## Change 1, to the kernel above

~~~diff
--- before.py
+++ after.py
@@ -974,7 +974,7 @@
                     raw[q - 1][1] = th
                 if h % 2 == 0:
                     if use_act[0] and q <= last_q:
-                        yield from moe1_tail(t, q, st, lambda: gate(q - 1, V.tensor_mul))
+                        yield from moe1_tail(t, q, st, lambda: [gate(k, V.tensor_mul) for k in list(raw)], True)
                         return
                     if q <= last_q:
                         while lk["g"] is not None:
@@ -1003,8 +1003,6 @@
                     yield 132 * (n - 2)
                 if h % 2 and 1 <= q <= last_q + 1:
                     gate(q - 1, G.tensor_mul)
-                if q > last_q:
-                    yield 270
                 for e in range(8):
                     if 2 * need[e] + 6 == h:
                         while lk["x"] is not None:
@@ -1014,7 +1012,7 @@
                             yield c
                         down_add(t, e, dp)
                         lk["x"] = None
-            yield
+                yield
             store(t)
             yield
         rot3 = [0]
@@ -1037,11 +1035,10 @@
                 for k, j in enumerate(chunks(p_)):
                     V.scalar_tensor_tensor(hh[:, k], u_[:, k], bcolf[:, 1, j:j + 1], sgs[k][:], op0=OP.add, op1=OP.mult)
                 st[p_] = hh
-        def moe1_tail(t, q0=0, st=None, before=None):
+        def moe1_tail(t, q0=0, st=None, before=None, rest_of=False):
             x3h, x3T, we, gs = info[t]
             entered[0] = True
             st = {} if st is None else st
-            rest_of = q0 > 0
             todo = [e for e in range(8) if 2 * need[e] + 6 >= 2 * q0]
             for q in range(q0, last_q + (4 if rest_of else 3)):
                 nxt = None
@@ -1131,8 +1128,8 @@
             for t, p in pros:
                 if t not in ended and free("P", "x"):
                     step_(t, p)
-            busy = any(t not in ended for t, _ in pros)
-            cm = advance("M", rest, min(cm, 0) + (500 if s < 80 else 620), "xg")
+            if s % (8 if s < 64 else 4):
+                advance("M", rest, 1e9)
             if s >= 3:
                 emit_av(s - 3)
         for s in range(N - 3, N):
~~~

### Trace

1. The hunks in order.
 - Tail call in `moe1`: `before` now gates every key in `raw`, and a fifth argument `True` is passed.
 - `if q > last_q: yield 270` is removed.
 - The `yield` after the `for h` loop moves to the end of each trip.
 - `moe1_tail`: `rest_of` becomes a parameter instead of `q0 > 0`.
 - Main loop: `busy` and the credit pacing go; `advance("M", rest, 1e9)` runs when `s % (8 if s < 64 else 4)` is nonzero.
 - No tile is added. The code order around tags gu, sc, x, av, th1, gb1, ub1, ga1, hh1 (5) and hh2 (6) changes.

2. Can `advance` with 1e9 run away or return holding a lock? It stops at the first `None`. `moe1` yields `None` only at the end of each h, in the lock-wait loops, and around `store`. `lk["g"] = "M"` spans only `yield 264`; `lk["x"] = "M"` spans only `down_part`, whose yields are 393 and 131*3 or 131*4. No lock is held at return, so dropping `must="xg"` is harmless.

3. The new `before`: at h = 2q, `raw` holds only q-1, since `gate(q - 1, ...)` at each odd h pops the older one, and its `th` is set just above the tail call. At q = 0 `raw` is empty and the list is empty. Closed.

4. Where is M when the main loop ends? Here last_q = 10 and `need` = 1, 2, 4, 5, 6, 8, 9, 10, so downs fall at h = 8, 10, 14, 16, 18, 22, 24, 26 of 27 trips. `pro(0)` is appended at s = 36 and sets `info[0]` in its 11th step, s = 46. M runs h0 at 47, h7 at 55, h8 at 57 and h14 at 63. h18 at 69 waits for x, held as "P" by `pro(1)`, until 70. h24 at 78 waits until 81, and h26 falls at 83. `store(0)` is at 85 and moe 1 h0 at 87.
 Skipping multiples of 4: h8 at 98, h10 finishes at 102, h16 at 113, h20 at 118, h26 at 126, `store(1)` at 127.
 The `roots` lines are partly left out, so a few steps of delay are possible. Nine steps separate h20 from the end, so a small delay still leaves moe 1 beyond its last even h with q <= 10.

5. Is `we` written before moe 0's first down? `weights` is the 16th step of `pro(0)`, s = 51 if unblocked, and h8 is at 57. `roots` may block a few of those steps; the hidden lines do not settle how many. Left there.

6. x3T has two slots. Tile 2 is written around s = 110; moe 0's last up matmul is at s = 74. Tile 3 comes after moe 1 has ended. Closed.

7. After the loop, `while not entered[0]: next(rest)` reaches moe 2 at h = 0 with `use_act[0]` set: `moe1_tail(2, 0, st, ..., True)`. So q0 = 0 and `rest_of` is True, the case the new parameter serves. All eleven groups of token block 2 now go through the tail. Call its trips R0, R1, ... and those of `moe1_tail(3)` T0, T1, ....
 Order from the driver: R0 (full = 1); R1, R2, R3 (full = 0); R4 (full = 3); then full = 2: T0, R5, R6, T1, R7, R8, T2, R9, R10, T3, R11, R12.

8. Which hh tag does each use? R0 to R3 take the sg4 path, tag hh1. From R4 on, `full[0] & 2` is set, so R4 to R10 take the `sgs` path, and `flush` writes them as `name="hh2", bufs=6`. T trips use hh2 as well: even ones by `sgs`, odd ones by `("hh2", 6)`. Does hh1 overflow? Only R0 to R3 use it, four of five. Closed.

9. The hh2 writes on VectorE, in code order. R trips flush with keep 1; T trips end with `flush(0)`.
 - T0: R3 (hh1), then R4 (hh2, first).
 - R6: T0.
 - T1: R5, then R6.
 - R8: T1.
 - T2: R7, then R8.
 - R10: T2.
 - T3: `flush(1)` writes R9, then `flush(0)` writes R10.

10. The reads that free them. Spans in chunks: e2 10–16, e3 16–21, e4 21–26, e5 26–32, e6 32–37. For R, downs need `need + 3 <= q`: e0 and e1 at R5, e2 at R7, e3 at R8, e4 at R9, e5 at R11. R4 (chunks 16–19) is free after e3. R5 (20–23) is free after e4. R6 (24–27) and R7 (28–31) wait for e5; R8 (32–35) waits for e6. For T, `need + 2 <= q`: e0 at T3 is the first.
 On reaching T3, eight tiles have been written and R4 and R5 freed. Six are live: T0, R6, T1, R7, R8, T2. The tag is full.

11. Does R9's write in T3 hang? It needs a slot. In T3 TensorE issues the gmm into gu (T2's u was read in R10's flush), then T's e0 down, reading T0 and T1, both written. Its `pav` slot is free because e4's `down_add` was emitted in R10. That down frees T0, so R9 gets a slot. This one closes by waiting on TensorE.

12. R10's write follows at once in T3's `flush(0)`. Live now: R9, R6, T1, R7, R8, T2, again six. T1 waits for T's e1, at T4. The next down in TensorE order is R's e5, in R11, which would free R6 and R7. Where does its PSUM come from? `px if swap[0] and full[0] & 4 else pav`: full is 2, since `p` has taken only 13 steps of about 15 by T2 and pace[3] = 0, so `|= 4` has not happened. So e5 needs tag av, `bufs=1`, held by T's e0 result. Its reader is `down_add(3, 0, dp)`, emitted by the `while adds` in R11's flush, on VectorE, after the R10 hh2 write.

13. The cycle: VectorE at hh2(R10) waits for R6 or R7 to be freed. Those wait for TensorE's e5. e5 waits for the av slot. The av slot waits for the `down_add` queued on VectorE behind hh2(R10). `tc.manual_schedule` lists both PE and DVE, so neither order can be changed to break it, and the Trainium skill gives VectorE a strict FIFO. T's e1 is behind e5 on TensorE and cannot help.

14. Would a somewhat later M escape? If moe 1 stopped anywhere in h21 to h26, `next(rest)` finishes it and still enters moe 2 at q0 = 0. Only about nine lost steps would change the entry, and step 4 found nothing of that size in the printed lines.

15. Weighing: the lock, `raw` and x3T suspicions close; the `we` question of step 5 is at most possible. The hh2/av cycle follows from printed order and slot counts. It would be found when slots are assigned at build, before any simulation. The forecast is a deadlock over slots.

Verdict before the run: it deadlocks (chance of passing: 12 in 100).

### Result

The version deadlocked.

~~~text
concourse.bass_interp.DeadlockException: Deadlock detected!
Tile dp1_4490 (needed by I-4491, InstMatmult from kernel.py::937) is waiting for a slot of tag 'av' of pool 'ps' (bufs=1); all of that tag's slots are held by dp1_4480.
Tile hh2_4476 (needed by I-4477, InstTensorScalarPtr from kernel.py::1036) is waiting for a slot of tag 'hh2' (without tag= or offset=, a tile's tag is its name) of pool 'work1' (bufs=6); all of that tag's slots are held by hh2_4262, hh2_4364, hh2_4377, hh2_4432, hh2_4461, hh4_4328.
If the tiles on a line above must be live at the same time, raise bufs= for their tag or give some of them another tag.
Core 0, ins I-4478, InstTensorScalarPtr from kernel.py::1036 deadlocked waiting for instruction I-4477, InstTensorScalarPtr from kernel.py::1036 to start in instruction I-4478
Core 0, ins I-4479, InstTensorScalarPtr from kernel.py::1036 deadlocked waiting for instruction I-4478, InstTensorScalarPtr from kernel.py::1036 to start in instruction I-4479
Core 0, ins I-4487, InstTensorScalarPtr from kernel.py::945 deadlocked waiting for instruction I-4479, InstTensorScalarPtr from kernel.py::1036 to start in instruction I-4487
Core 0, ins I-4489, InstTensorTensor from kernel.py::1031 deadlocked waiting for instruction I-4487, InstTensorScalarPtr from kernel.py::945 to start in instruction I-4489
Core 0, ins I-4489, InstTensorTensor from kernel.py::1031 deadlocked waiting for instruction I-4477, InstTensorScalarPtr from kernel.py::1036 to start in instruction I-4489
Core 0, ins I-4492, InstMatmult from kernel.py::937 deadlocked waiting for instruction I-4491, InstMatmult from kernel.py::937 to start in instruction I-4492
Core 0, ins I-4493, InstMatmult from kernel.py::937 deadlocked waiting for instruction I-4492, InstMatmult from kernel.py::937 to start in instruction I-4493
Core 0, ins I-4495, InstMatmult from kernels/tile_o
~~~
· · · · ·
### Work required
Would you return all lines from the preceding listing that contain the word "code"?

### Exercise solution
 - No tile is added. The code order around tags gu, sc, x, av, th1, gb1, ub1, ga1, hh1 (5) and hh2 (6) changes.
9. The hh2 writes on VectorE, in code order. R trips flush with keep 1; T trips end with `flush(0)`.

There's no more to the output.